Masz chyba bardzo dziwną wizję szlachcica w imperium. W imperium nie ma niewolnictwa. A już młodsi synowie (jakim jesteś) nie wiele odstają od zwykłych najemników i często właśnie stają się nimi. Jak rozumiem Twoje zażegnanie sytuacji polega na ubiczowaniu Dymitra, który ma zobowiązania wobec mnie i mojej rodziny, a nie Twojej postaci. Cóż, chyba jednak magowie są podatni na chaos... |
Nie porównuj Adrena do młodszych synów akurat w tym wypadku jako młodszemu synowi przysługuje mu prawo do jedne j wsi i to dość sporej, z której zresztą czerpię ręte dzierżawną, czyli co roku otrzymuje inkryminowane 450 złotych karli. To, że jestem młodszym synem oznacza tylko, iż jest znacznie biedniejszy od swojego najstarszego brata, którego swobodnie można już uznać z jego dochodami za arystokratę. Gdyby byli we wsi Adrena kozak już by zawisł, a 10 nahajek jeszcze nikogo nie zabiło nawet dwadzieścia gdybym nakazał pięćdziesiąt to byłby znak, iż chce, aby go zatłukli na śmierć. A to by było już sprzeczne z prawem imperium. Wszedłby wtedy w kompetencje innego szlachcica skazując na jego ziemiach na śmierć i miałby wtedy on prawo wnieść skargę do sądu senioralnego w Altdorfie. Niewiele więcej mógłby zrobić. Edit: Jeszcze jedna sprawa potraktujmy to jako turę i niech się wszyscy wypowiedzą postami zanim zaczniemy nasze dalsze posty w sesji pisać. Bo inaczej nastąpi chaos w wypowiedziach. |
To nie byłoby stosowne porównanie bo Kozak jest z Klarą a nie z Adrenem Cedryku. |
Przykro mi - nie masz żadnej wsi. W imperium obowiązuje bezwzględnie prawo majoratu.
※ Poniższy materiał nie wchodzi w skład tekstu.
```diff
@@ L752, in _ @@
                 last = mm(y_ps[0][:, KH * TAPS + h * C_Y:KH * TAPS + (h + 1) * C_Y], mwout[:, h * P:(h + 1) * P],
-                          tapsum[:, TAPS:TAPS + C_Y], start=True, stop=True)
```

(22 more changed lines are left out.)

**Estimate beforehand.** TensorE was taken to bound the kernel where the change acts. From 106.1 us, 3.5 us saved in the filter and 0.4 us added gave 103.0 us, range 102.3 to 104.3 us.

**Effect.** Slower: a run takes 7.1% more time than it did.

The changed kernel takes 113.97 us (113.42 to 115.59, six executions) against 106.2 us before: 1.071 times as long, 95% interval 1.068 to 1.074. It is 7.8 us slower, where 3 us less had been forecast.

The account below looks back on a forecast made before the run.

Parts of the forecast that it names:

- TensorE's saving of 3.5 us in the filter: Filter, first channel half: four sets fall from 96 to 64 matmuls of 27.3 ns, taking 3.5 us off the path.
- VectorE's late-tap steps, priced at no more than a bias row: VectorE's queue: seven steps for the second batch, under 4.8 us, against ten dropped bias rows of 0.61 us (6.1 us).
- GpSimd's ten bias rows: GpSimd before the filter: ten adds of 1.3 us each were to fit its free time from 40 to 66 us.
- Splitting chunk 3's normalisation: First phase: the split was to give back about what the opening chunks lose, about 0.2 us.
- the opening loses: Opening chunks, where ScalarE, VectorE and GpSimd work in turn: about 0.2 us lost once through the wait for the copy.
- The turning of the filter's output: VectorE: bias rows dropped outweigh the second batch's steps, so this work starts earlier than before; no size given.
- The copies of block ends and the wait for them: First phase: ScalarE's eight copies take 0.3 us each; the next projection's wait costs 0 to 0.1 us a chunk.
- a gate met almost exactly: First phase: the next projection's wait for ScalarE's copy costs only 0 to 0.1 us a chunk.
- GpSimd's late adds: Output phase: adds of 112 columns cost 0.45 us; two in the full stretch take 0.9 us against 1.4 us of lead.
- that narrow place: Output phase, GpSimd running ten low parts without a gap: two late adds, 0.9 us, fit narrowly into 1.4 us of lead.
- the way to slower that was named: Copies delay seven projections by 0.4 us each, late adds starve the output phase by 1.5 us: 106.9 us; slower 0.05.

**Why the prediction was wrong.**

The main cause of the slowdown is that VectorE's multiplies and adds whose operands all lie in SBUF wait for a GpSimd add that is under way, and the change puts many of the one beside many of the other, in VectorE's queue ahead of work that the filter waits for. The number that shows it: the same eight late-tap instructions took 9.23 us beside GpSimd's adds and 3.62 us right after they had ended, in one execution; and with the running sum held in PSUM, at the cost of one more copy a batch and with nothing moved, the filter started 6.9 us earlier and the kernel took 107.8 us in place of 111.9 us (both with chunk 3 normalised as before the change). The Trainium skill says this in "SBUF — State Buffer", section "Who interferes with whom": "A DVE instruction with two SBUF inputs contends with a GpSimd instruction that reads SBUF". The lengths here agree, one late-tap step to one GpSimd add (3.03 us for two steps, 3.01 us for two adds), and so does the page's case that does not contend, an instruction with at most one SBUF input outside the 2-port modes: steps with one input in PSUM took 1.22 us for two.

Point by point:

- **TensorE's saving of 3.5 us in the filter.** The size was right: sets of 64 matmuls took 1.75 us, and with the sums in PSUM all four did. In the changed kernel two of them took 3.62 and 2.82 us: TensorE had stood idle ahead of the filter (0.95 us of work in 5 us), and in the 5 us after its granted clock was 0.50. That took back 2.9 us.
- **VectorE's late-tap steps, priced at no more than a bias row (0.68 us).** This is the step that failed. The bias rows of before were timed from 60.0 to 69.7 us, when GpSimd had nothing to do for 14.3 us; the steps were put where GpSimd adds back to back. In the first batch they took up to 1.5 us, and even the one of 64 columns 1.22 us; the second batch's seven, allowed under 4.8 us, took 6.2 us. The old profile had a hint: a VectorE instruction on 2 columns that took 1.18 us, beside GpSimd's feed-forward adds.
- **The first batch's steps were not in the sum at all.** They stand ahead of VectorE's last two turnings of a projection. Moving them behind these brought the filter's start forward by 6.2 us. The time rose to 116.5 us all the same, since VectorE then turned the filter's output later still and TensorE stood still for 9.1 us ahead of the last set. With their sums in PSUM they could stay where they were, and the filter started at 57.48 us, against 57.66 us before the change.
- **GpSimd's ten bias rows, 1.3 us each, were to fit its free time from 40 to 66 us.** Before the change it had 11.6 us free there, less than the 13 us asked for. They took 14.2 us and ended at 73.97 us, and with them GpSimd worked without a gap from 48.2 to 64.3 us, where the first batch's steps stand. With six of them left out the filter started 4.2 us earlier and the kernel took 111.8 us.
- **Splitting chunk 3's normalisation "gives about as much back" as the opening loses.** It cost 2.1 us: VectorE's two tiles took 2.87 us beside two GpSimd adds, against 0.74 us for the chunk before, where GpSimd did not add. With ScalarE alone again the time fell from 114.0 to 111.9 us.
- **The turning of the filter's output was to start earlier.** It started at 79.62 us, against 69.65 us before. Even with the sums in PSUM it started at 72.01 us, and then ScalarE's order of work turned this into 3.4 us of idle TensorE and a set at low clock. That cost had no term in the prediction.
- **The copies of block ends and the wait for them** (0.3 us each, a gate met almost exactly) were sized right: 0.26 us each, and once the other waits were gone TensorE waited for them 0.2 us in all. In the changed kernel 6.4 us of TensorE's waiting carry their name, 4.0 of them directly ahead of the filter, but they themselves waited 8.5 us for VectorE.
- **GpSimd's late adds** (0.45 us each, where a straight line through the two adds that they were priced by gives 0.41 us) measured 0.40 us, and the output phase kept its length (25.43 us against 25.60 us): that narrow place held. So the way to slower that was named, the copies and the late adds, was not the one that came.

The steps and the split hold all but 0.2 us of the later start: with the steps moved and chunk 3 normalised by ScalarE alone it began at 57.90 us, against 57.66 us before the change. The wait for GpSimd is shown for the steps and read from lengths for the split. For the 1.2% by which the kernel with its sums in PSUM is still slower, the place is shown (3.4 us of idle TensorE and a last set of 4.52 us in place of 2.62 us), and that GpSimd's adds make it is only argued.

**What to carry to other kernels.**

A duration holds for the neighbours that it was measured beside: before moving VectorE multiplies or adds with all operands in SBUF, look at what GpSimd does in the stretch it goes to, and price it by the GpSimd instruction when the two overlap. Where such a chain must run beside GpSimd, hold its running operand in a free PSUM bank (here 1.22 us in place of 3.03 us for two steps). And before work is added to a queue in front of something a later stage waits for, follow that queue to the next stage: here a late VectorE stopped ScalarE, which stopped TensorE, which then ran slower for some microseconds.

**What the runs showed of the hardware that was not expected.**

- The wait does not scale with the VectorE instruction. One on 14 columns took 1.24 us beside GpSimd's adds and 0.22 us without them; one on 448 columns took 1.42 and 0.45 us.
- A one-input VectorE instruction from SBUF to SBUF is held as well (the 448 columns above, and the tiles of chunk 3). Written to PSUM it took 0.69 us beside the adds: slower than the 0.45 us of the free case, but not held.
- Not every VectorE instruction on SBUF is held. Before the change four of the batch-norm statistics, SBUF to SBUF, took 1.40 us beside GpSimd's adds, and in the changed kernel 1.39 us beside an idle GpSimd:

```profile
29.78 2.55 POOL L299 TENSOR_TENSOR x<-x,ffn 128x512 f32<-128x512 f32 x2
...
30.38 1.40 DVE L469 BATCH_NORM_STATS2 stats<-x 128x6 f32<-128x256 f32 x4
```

Czyli póki się uczysz w kolegium dostajesz jakąś pensję, rodzina cię pewnie wspomoże jak narobisz hańbiących długów (pierwszy raz), dostaniesz trochę złota na ślub. Ale nie dostaniesz w żadnym wypadku ziemi. Nie masz również prawa batożenia kogo chcesz. Owszem nikt nie oskarży szlachcica, za to, że w tłoku kogoś nahajką zdzielił, ale skazanie na batożenie osoby mu nie podwładnej to grubsza sprawa. Majorat - ordynacja przewidująca dziedziczenie majątku ordynackiego przez najstarszego syna lub krewnego w przypadku braku potomków lub majątek tak odziedziczony; także sposób dziedziczenia majątku poprzez najstarszego potomka, bez możliwości dzielenia przedmiotu dziedziczenia. |
Ta rozmowa nie prowadzi do niczego. Żadna strona tego sporu nie przekona drugiej. Kończcie waściowie... :) Wymyślcie lepiej kompromis, który zadowalałby każdego. Przecież nie musicie się kochać. Sytuacja może zostać rozwiązana tak, iż postacie nie zrobią sobie krzywdy, ale to nie znaczy, że będą się nadal lubić. |
I ja i Dymitr nie atakujemy - ja stoję na szczycie schodów mam łuk w ręku - ale nie napięty ani wycelowany, Dymitr też nawołuje do piwa a nie do bójki. Więc apeluj do tego kto jej chce. |
Jak bójka jeśli będzie słał tak to podejdą pachołkowie gospodarza i wyprowadzą go na dziedziniec gdzie zostanie oćwiczony. |
Myślisz, że gospodarz i jego pachołkowie są w sali? Oni głupi nie są i dawno zniknęli. Z konfliktu szlachty zysku nie ma, a stracić można wszystko. Przyjdą o ile będą trupy do obdarcia. Zresztą jaki wikidajło zadrze z żołnierzem z pistoletem w ręku. On ma naprawdę małą pensję. Zresztą wiesz dobrze i jako gracz i jako postać - jeśli się będziesz się upierać przy oćwiczeniu to dojdzie do walki. Twój wybór. I jeszcze jedno - w gospodzie jest co najwyżej jeden wykidajło (chyba, że MG postanowi inaczej) reszta to chłopcy stajenni i posługacze/posługaczki. To miasto i to miasto zakonów, więc gospoda nie potrzebuje super ochrony |
Nie wiem. Skoro ktoś nie potrafi odgrywać zwykłego sługi owszem dojdzie do walki. Czy w karczmie czy wyzwę na pojedynek Klarę – wątpliwe, albo zażądam walki z Dymitrem, przy której oczywiście w obronie własnej zabiję go wykorzystując cały dostępny potencjał. A tak się starałem, aby wszystko jak najlepiej pasowało do drużyny niepotrzebnie wprowadziłem tego kozaka, jemu bardziej przystawałoby garnie szlachcicem jakimś i całej sytuacja by nie było, ale skąd mogłem wiedzieć. Też było przecież jeszcze miejsce na jeszcze jednego szlachcica. Sprzeczka z Klarą jakoś by się w końcu rozmyła skończyłoby się na przeprosinach z obu stron, bo dziewczę zachowaniem swym też przesadzało. |
A jak według ciebie Cedryku zachowałby się kozak w tej sytuacji? Dałby się ubiczować? Chyba śmieszy jesteś. I według mnie to problem nie leży tu w postaciach a w czym innym :) |
Czasy w strefie GMT +2. Teraz jest 06:33. |
Powered by: vBulletin Version 3.6.5
Copyright ©2000 - 2024, Jelsoft Enterprises Ltd.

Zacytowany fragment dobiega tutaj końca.